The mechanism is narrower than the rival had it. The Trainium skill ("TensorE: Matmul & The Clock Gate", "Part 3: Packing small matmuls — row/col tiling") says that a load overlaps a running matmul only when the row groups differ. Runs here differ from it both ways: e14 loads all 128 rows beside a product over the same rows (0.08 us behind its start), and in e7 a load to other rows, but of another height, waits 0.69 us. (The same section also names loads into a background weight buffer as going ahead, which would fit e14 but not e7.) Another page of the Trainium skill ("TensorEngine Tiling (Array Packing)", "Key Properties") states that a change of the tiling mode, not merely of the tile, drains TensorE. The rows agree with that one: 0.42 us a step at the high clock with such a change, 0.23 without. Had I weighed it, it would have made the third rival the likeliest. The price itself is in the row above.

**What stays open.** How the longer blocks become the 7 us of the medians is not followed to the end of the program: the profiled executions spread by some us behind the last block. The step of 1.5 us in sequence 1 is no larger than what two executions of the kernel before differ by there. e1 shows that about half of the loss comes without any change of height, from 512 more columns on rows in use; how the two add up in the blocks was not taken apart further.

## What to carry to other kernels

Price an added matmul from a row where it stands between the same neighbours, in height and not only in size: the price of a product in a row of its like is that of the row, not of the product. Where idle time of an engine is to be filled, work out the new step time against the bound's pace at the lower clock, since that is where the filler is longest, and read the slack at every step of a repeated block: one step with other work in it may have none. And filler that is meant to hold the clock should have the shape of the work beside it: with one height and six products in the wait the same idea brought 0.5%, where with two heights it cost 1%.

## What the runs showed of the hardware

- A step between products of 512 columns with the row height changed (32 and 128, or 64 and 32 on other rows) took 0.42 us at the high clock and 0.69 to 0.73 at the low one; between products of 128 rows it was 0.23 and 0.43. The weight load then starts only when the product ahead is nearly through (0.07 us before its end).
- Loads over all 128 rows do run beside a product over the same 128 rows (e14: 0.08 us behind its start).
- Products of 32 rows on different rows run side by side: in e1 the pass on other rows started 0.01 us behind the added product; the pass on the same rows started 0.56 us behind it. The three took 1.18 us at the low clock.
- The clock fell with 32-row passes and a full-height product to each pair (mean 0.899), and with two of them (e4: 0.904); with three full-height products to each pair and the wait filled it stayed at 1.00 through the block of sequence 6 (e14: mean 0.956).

━━━━━━━━━━━━━━━━━━━━

Exercise
Repeat exactly the lines of the material from the one with "- Loads over" through the end, both the first and the last included.

Answer
- Loads over all 128 rows do run beside a product over the same 128 rows (e14: 0.08 us behind its start).
- Products of 32 rows on different rows run side by side: in e1 the pass on other rows started 0.01 us behind the added product; the pass on the same rows started 0.56 us behind it. The three took 1.18 us at the low clock.
- The clock fell with 32-row passes and a full-height product to each pair (mean 0.899), and with two of them (e4: 0.904); with three full-height products to each pair and the wait filled it stayed at 1.00 through the block of sequence 6 (e14: mean 0.956).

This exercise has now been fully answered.